Istilah pelanggaran terstruktur, sistematis, dan masif (TSM) lekat dengan momen pemilihan umum (pemilu). Setiap kata dari TSM itu memiliki maknanya masing-masing.
Pada Pilpres 2014 dan 2019 lalu, pihak pemenang sempat dituduhkan melakukan kecurangan TSM. Proses pemungutan serta penghitungan suara yang dilakukan KPU lantas digugat.
Undang-Undang Nomor 7 Tahun 2017 tentang Pemilihan Umum (UU Pemilu) mengatur pelanggaran TSM pada pasal 286. Namun, pasal itu membahas pelanggaran TSM dalam konteks pemilihan anggota legislatif.
Pelanggaran terstruktur adalah kecurangan yang dilakukan oleh aparat struktural, baik aparat pemerintah maupun penyelenggara pemilihan secara kolektif atau secara bersama-sama.
Kemudian pelanggaran sistematis dimaknai sebagai pelanggaran yang direncanakan secara matang, tersusun, bahkan sangat rapi. Adapun pelanggaran masif adalah pelanggaran yang dampaknya sangat luas terhadap hasil pemilihan.
Aturan lebih rinci mengenai pelanggaran TSM dituangkan dalam Peraturan Bawaslu Nomor 8 Tahun 2018. Laporan atas dugaan pelanggaran TSM bisa disidang Bawaslu jika disertakan bukti terjadi di sejumlah wilayah.
"Untuk Pemilihan Presiden dan Wakil Presiden, pelanggaran terjadi paling sedikit 50% (lima puluh persen) dari jumlah daerah provinsi di Indonesia," bunyi pasal 24 ayat (8) huruf c Perbawaslu Nomor 8 Tahun 2018.
Pada sidang perselisihan hasil pemilihan umum (PHPU) Pilpres 2019, Mahkamah Konstitusi (MK) mementahkan gugatan Prabowo-Sandiaga mengenai pelanggaran TSM.

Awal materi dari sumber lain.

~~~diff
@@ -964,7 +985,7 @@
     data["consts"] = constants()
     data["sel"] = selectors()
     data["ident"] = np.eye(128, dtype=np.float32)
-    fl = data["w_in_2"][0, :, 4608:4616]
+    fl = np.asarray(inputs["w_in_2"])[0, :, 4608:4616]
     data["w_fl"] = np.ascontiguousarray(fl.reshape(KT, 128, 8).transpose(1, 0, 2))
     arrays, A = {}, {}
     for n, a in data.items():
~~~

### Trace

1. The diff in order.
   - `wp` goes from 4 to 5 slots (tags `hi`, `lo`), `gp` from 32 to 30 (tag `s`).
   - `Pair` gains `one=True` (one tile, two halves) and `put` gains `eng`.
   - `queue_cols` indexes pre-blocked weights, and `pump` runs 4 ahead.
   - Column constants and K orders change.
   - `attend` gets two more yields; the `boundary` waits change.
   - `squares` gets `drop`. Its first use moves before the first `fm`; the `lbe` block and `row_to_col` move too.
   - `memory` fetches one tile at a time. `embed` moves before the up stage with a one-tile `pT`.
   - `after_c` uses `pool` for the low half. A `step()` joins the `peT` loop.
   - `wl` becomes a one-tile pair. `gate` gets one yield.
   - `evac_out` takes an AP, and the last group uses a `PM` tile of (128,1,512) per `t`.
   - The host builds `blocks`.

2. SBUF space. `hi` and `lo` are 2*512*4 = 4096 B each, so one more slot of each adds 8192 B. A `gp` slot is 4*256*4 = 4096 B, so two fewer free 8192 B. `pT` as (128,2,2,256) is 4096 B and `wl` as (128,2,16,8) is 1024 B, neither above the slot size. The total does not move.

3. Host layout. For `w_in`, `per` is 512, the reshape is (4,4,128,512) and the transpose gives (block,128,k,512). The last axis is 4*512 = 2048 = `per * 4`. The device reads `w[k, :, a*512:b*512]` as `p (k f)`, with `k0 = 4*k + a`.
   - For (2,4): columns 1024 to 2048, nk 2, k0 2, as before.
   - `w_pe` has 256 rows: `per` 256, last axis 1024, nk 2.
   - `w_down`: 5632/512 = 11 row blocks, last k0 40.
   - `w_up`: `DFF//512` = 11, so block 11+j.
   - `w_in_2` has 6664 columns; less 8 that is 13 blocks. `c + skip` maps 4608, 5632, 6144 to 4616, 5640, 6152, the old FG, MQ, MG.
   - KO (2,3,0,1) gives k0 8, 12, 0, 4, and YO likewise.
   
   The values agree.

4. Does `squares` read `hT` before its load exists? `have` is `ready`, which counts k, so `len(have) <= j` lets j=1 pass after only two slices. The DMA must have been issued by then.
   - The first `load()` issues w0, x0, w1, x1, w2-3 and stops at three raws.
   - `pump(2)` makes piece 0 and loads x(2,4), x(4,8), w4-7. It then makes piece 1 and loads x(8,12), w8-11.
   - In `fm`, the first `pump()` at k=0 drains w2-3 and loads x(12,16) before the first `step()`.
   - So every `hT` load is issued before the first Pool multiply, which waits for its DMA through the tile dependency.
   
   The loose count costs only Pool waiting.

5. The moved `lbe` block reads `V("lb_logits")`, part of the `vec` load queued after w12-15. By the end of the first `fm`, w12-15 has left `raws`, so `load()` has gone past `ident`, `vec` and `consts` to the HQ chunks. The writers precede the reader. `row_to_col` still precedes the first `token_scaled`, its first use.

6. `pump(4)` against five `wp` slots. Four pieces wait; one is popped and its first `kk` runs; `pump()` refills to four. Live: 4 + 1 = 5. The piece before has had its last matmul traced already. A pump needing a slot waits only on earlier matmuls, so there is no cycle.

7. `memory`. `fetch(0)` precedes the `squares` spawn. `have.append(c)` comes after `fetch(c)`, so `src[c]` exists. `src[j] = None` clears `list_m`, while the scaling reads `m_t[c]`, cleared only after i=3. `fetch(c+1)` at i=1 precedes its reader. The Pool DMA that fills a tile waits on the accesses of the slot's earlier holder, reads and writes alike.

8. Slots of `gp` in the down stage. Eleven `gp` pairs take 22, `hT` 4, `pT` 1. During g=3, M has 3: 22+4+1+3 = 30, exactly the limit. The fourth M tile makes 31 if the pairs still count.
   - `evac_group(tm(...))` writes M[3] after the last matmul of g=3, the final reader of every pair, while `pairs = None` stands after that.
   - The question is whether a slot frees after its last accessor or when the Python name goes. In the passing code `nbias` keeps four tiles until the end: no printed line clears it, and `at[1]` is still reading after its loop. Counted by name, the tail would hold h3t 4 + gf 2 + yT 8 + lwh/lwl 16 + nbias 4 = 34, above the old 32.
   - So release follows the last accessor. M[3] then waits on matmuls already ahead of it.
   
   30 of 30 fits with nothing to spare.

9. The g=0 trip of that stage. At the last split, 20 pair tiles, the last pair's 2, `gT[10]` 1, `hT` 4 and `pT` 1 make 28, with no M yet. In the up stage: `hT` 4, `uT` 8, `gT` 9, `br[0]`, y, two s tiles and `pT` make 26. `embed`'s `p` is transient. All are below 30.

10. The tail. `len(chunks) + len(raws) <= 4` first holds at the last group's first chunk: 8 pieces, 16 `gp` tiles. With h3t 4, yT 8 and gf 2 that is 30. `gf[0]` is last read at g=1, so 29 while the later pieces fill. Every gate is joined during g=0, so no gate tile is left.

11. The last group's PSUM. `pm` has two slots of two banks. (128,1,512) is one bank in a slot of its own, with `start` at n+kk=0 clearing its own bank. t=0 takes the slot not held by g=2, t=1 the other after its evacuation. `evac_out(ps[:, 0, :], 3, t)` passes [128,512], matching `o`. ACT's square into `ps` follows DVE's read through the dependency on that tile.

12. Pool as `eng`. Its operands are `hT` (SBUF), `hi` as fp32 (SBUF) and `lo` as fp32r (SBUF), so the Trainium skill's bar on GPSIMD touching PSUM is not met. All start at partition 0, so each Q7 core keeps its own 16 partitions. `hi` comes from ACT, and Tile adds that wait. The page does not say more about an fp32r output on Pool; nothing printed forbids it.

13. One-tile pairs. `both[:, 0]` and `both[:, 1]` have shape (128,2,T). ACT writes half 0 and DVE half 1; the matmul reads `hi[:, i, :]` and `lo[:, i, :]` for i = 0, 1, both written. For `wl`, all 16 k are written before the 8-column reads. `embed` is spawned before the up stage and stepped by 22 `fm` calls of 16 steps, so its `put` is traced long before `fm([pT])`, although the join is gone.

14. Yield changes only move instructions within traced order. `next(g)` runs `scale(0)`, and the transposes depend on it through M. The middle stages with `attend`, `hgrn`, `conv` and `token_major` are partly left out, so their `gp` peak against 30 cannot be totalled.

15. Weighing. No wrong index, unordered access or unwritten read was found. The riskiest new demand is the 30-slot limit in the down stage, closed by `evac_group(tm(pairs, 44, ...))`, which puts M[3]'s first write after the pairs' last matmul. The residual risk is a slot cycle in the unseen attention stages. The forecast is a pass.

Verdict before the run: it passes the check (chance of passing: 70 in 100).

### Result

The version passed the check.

Salah satu argumen MK adalah pelanggaran TSM ranah Bawaslu. Mahkamah menyitir pasal 286 UU Pemilu yang menyebut pelanggaran TSM diproses oleh Bawaslu.
MK mengatakan mereka hanya memproses perselisihan hasil pemilu. Mereka tak akan mencampuri ranah lembaga lain.
"Bahwa Peraturan Bawaslu Nomor 8 Tahun 2018 telah mengatur TSM. Perihal sanksi, apabila terbukti diatur dalam pasal 37. Telah terang bahwa pelanggaran administrasi yang bersifat TSM ada di kewenangan Bawaslu," ucap Hakim MK Manahan Sitompul di Gedung MK, Jakarta, 27 Juni 2019.